The evidence is actually pretty clear. Kids are significantly (and unfairly) disadvantaged (to use a euphemistic word for “hurt”) when they don’t have positive, consistent, reliable, present fathers. The absence of fathers causes confusion, distress, distorted relationships, and large-scale societal breakdown, in addition to such a wide variety of other effects as to be staggering.
Non-partisan groups and even those partisan groups who are normally inclined to disagree with each other, all agree about this. The research is overwhelming trending toward sickening. It’s important to be clear too, that the research specifically discusses the involvement of a male parent, rather than a merely androgynous second parent, a void which could be filled by either sex.

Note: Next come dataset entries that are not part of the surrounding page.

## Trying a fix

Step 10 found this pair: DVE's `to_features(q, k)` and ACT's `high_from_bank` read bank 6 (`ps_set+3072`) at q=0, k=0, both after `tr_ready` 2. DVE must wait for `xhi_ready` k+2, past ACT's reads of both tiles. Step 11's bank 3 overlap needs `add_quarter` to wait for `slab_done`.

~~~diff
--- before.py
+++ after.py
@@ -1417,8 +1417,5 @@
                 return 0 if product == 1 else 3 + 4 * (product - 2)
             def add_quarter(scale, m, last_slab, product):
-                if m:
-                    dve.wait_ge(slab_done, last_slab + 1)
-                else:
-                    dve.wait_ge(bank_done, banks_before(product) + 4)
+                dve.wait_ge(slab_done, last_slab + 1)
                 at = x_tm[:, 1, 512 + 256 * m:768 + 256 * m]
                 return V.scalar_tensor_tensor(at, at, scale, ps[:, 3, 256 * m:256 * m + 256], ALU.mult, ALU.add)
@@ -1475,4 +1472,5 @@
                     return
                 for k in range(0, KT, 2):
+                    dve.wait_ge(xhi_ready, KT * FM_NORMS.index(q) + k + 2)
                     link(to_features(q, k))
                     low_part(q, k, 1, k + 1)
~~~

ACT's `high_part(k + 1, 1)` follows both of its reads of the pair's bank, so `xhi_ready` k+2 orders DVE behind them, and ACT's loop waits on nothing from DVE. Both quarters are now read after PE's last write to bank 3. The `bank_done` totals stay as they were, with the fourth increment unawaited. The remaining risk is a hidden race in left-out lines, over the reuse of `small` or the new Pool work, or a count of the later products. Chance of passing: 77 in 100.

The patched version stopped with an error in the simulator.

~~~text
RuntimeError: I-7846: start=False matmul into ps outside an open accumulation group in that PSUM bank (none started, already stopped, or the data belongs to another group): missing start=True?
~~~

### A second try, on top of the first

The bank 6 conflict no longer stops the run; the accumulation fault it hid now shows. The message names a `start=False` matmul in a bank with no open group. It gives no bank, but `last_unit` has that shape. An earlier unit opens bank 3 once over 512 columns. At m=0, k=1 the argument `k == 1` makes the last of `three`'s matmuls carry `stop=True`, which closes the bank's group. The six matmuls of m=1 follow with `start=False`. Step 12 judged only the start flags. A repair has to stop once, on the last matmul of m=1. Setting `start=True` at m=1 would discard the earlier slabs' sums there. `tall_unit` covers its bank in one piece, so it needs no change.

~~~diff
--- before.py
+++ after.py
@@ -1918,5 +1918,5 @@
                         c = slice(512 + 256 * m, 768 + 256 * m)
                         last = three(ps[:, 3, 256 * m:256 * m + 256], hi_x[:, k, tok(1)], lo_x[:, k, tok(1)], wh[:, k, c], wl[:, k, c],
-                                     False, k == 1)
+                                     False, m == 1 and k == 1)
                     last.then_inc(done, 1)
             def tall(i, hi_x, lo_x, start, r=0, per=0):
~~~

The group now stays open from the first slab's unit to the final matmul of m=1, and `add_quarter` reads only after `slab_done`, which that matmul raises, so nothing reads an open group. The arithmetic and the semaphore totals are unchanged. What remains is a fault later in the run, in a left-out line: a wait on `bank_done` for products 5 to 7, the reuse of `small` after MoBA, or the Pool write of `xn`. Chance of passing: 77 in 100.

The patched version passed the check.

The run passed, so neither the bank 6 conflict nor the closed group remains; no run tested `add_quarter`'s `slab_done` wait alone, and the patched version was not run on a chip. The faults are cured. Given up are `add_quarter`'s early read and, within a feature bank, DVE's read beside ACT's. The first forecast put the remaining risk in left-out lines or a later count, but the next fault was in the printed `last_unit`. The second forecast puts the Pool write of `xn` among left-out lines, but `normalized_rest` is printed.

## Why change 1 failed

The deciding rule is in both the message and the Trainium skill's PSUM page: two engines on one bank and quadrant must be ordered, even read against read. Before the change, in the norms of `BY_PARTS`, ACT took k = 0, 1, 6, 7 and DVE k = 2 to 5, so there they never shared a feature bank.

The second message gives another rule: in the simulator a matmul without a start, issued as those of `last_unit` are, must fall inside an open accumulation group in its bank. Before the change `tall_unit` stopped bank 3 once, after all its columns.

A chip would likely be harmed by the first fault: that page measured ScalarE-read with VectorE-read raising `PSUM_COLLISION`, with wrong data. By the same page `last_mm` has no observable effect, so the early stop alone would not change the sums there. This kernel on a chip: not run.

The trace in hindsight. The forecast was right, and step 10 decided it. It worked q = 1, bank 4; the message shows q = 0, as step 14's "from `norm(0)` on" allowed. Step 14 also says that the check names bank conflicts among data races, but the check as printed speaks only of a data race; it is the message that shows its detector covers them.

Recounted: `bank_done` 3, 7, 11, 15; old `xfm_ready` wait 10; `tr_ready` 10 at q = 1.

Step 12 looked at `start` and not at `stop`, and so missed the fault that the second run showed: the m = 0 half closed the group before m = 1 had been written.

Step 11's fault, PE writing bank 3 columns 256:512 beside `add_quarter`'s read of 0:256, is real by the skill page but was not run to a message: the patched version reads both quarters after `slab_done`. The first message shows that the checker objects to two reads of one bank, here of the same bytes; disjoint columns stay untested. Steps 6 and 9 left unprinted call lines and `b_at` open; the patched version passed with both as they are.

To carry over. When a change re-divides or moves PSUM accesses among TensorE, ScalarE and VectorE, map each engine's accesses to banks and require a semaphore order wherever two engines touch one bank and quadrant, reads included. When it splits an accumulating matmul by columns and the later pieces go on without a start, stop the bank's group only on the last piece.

Presumably something similar could be said about the necessity of a female parent, but discounting those women who neglect/abuse/murder their children, women are less inclined to be deadbeats. That is to say, it’s significantly less likely that children would grow up without mothers, so there isn’t as much evidence for the negative impacts of not having a mother. Thankfully, I think every person on the planet is willing to grant that mothers are important. No one wants to find out what would happen without them.
Unfortunately, as I’ve already said, we as a society are almost eager to find out what will happen if we eliminate fathers. We may say otherwise, but our actions betray us.
I digress. Back to the overwhelming evidence that children need fathers, combined with the assumption I think we’ll all happily grant, that children need mothers. Even more research suggests the rather obvious fact that children are best served when their fathers and mothers have a healthy relationship with each other. In fact, once you add the weight of research about the damaging effects of divorce, it’s pretty clear that children’s best hope is to have mothers and fathers who have a consistent and reliably healthy relationship with each other over the course of the child’s entire development.
There’s not really anything shocking about any of this. I mean, it’s shocking that we’ve let the problem get to the point that we have, but it isn’t shocking that the problem exists, and nobody significantly disagrees about its causes.
What’s more shocking is what we do about it.
Let me put this bluntly. All the evidence clearly indicates that children are hurt if they don’t grow up in a committedly monogamous heterosexual family, and that society follows them into distress. We respond by ignoring that entirely and hoping for the best. Of course there are situations where the ideal isn’t possible; I’m not trying to criticize people if their situation is imperfect. I’m criticizing all of us for accepting the lie that the ideal isn’t necessary or helpful.
The results are in: denial isn’t working. We have too many contradictory commitments.
We want men to be fathers, but we don’t want to offend women by suggesting that men are in any way capable of doing or being something which they (women) cannot do or be. In fact we want to avoid any suggestion that there’s a difference between them sufficient to perhaps treat them differently. We certainly don’t want to suggest that the women who are mothers might in any way need the men who are fathers.
The collapse of fatherhood is exactly the product of those second commitments though. To be blunt again, for a hundred years feminists have said that they don’t need men, that they can do anything men can do, that there is nothing special or unique about being a man. Should we be surprised that so many men have listened? That so many men have left women to fend for themselves, have left women to do what men ought to do, have stopped believing that they have anything special to offer.
We want children to see healthy relationship between their mothers and fathers, but we don’t want to believe that men and women might both have unique and important contributions to relationships. We want children to have families, but we don’t want to offend anyone by suggesting that they curtail their sexual impulses until they’re in some way committed to their partner.
I could go on, but I’m out of time again. It’s pretty clear which of the contradictory commitments we favor. The question remains: how long will we keep trying to preserve the helpful things our commitments won’t allow? How long will we delude ourselves into thinking that maybe we can preserve social institutions which we’ve entirely gutted, like fatherhood and family? How long until we accept that all of our supposed liberations are in fact the problem we face?